Investors bail out of stocks, move into Treasurys

Treasury prices mostly extended their gains yesterday as investors sought the safety of government debt amid a big sell-off in stocks.
SEP 02, 2009
Treasury prices mostly extended their gains yesterday as investors sought the safety of government debt amid a big sell-off in stocks. Stocks fell broadly on fresh concerns about weakness in the banking sector and the speed of a potential economic recovery. Those renewed concerns sent Treasurys higher, pushing their yields lower. The Dow Jones industrial average fell 186 points, its biggest drop since Aug. 17. "Treasury prices being up is more a reflection of inflation fears being calm and people not as confident in a recovery," said Mark Bonhard, an investment adviser at Dawson Wealth management in Cleveland. "While we may have seen a bottom in the recession, I don't think we'll see a quick turnaround." In late trading, the 10-year note rose 10/32 to 102 6/32, while its yield fell to 3.36 percent from 3.40 percent late Monday.
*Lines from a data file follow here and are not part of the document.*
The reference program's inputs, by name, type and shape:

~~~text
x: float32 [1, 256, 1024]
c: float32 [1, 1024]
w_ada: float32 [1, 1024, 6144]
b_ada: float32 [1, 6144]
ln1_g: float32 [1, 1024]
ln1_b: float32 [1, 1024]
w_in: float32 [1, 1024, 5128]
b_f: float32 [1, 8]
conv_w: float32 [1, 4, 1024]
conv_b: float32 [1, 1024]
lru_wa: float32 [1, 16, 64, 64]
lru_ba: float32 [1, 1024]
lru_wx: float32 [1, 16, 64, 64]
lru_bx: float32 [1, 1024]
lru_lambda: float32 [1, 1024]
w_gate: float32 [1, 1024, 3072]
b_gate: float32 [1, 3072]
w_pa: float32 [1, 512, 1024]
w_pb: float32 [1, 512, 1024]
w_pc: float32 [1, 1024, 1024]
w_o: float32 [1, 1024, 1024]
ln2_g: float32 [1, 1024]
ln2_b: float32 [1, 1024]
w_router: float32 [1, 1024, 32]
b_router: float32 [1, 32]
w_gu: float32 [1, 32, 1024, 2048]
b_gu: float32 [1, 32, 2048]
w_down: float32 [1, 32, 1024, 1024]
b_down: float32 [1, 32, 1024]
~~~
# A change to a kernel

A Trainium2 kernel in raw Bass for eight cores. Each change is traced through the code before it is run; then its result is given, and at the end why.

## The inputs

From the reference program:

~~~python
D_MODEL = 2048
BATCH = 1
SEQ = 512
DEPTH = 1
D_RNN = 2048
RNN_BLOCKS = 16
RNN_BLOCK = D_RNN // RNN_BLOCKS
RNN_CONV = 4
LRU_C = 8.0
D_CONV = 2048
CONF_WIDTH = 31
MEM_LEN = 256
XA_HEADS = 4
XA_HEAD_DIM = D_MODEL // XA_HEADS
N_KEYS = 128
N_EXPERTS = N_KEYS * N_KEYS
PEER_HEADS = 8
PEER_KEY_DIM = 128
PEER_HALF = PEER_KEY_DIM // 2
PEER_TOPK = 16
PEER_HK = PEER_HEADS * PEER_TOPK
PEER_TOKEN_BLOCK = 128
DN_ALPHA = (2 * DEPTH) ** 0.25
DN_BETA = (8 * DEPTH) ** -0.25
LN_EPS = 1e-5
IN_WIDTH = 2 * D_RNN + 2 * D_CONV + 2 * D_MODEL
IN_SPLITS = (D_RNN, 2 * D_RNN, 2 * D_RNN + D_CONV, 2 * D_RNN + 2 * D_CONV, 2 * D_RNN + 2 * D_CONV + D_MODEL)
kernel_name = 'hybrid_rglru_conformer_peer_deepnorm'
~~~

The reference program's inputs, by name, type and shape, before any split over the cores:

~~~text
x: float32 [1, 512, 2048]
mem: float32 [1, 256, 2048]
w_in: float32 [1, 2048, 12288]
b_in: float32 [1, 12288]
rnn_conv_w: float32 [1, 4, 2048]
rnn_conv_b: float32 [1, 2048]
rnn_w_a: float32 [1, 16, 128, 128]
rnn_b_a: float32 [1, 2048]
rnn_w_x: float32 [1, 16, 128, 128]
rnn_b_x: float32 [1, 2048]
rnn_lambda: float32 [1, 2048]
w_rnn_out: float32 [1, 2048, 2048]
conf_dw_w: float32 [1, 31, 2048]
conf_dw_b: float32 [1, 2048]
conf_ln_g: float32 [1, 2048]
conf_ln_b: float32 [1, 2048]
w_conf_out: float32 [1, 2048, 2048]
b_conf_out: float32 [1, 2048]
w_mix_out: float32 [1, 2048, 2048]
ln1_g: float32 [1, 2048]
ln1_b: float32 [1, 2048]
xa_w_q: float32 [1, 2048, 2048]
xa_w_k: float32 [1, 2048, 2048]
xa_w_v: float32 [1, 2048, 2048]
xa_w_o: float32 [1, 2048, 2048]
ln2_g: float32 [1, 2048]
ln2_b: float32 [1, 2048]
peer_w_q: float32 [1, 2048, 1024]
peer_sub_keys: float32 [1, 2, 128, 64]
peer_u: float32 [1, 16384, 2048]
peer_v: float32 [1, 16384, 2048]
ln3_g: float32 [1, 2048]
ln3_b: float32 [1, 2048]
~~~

Analysts have said there are long-term worries about potential inflation as the supply of government debt mounts because of unprecedented spending to stimulate the economy. However, those concerns appear to have been set aside as recent Treasury auctions have been well received. Traders were moving into riskier stocks throughout the summer in hopes that an economic recovery was emerging. Renewed caution and uncertainty about that rebound, though, had traders reversing course Tuesday. The Standard & Poor's 500 index fell 1.9 percent in afternoon trading. The two-year note rose 4/32 to 100 5/32. Its yield fell to 0.91 percent from 0.98 percent. The 30-year bond went against the trend of shorter-term Treasurys as its price fell 8/32 to 105 7/32. Its yield inched higher to 4.19 percent from 4.18 percent. The yield on the three-month T-bill fell to 0.12 percent from 0.13 percent. Its discount rate was 0.13 percent. The cost of borrowing between banks fell. The British Bankers' Association said the rate on three-month loans in dollars — the London Interbank Offered Rate, or Libor — declined to 0.33 percent from 0.35 percent.